*Work instructions*.
Please copy every line with the string "UNITS" from the entries below.

[Items from a data source]
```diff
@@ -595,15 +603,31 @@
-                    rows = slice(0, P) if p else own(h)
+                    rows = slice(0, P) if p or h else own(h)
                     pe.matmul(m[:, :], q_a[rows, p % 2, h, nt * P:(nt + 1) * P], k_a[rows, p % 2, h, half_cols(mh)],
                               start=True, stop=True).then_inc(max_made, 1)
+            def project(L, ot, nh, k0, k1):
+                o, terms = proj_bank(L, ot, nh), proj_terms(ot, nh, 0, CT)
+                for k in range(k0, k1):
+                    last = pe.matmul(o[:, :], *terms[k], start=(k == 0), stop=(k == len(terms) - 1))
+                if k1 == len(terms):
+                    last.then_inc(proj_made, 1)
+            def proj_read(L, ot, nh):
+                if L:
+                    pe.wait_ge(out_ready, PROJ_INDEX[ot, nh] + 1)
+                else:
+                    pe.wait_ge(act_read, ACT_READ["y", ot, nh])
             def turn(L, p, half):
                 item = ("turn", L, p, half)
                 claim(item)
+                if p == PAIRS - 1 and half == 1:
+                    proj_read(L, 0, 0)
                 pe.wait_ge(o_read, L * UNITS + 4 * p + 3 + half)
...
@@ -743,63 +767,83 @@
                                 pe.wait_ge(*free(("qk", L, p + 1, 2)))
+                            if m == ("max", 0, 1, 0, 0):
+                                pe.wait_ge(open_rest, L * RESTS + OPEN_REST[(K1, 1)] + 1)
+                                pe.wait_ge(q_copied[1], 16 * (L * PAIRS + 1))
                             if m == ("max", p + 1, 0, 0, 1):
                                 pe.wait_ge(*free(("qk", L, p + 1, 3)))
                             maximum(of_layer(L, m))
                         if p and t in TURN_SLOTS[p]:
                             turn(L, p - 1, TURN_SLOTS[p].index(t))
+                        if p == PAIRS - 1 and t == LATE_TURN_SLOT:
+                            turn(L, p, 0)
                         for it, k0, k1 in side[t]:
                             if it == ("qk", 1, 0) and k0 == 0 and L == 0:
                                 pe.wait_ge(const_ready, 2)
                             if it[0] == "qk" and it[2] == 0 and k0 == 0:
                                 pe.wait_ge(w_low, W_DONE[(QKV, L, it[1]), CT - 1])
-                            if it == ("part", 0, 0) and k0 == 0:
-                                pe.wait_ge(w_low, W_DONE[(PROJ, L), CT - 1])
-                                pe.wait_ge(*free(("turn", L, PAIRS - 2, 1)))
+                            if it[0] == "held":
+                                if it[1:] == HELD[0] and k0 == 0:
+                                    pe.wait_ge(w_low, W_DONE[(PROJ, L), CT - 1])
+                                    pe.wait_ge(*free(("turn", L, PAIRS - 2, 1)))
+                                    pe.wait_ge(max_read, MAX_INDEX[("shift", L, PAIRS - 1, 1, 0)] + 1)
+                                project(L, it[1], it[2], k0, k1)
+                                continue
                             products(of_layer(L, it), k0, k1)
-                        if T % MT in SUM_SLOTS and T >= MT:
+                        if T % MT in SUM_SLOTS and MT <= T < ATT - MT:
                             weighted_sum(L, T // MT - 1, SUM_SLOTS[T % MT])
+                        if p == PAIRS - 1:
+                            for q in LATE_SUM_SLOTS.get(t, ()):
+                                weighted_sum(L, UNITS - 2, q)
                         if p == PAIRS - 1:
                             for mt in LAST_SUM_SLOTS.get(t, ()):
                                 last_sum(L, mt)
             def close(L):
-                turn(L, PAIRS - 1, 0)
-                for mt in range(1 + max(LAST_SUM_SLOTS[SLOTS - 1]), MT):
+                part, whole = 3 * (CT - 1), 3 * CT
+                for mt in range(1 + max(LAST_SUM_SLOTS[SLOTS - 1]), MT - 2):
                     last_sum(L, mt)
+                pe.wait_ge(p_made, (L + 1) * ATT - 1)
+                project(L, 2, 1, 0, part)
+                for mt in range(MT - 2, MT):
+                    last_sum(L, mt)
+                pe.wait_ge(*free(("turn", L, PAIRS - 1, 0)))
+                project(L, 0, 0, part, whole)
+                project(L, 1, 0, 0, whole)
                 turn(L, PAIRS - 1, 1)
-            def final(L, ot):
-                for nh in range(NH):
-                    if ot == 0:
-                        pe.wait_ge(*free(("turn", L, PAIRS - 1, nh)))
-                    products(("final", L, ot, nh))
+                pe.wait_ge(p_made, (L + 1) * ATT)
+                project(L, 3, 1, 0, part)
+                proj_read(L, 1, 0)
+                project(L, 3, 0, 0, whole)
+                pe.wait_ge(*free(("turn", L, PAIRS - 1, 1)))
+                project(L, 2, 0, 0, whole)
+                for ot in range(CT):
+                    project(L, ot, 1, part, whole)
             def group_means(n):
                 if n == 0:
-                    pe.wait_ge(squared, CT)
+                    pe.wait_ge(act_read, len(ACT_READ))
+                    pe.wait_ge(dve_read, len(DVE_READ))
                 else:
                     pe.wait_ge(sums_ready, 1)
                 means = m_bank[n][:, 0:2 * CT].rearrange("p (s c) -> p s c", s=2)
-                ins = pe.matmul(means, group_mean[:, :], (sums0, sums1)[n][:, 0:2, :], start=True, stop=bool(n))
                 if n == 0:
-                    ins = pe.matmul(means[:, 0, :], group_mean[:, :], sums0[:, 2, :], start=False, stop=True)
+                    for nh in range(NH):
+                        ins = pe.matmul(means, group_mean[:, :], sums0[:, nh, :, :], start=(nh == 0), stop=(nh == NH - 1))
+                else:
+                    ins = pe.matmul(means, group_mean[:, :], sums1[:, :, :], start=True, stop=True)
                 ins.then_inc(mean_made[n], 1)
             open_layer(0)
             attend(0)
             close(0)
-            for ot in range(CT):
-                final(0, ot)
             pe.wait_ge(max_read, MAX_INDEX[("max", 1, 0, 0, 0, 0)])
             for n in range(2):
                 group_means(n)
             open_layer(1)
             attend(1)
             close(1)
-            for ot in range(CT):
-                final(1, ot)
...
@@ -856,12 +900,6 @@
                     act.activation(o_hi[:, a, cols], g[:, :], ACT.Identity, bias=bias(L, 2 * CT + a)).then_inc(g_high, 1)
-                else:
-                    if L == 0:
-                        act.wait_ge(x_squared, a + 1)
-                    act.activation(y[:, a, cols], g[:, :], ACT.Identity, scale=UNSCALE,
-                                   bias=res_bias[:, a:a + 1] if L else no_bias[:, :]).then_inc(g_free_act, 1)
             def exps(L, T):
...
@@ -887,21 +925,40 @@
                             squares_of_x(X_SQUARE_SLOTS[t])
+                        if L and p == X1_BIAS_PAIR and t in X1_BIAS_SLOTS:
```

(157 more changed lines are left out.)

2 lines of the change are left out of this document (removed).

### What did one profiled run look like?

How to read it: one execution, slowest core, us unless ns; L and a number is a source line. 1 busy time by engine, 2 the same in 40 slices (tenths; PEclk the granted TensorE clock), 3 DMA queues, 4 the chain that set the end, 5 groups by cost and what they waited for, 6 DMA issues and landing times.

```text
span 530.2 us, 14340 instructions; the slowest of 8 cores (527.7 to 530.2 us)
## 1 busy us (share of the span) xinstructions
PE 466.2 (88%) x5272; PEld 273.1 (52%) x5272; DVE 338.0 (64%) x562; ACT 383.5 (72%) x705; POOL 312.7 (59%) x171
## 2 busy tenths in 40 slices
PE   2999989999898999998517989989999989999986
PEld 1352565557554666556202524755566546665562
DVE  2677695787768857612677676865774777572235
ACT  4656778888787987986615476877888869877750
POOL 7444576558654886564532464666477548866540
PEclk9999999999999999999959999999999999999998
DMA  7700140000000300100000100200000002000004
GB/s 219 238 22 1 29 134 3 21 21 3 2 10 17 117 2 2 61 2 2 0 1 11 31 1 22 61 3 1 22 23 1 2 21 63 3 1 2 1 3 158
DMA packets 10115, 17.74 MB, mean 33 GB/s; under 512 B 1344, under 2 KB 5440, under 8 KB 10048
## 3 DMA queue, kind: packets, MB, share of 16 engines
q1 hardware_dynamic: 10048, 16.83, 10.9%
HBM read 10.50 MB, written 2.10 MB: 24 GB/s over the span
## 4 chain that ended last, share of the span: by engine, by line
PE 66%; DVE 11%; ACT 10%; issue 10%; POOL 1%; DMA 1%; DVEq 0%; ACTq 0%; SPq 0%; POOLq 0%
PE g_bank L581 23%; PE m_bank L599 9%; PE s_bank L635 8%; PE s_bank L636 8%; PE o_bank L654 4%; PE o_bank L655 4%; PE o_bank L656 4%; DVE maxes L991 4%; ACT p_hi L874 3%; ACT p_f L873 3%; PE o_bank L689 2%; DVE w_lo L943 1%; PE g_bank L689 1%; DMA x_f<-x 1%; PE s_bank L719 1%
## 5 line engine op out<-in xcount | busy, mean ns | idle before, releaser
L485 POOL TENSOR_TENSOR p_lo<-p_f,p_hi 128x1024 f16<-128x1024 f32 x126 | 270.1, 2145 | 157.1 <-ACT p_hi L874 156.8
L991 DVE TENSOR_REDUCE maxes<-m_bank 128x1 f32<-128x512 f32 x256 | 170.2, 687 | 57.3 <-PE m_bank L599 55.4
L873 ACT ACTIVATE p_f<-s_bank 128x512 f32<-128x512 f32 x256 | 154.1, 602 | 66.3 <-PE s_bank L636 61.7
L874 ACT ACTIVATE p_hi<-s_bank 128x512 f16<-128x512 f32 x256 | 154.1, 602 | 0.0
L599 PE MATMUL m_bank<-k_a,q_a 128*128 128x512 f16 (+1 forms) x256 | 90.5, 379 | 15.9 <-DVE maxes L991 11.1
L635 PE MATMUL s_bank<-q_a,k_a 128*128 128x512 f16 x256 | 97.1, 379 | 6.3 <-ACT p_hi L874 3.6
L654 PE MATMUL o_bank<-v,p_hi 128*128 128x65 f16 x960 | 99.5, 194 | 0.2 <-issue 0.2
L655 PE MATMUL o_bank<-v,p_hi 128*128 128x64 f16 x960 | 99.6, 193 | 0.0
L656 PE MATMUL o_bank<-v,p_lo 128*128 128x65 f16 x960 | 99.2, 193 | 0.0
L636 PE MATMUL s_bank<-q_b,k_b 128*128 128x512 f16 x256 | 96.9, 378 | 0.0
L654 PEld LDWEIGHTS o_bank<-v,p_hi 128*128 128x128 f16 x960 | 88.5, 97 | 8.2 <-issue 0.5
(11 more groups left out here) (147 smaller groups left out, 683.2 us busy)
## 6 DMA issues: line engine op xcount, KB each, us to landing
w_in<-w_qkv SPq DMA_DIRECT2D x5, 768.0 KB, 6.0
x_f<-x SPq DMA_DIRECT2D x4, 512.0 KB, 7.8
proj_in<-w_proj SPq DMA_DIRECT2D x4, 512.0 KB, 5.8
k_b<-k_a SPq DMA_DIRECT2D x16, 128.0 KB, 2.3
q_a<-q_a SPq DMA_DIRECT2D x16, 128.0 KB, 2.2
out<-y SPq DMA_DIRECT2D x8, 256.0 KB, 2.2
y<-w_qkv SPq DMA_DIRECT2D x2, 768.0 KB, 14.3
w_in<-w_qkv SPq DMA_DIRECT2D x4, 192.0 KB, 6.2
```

...

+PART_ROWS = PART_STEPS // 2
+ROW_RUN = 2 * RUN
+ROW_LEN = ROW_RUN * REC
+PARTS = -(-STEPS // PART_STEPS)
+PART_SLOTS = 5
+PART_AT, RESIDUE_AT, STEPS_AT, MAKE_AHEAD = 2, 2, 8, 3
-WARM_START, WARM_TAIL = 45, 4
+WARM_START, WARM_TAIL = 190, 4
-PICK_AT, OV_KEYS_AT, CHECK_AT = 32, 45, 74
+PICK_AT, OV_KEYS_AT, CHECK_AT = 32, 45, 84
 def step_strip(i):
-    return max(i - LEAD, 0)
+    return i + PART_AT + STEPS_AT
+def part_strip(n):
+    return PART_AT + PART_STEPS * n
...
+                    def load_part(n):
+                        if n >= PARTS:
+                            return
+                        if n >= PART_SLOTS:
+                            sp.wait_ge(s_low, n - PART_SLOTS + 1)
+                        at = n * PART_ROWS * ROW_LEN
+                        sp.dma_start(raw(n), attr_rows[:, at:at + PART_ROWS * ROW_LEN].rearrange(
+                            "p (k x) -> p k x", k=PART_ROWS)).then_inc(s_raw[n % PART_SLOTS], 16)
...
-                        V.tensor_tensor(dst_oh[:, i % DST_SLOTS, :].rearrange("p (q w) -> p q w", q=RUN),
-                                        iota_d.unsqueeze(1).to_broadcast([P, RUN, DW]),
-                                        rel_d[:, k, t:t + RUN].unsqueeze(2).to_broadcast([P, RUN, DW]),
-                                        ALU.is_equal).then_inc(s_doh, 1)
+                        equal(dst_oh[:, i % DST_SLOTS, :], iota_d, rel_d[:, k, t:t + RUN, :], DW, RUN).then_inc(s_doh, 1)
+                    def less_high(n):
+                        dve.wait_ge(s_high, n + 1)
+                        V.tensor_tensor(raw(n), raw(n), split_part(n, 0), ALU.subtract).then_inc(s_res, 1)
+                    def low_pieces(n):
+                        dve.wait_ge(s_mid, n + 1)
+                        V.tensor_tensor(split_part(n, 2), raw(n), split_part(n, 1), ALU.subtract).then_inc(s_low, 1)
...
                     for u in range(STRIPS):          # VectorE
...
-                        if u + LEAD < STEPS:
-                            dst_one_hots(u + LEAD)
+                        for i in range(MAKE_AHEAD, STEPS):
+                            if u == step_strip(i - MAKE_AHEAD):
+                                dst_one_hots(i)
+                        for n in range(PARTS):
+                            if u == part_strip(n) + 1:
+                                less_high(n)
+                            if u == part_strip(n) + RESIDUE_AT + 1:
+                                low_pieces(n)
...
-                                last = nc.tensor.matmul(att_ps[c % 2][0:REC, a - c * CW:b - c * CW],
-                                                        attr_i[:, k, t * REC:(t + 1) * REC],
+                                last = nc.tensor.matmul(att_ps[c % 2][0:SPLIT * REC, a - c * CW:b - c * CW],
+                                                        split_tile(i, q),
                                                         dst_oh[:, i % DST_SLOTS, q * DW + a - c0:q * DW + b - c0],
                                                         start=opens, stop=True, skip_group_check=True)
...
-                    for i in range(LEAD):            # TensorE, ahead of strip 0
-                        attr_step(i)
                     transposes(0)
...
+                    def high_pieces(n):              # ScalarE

*Solution to this task*.
                 pe.wait_ge(o_read, L * UNITS + 4 * p + 3 + half)
+                                weighted_sum(L, UNITS - 2, q)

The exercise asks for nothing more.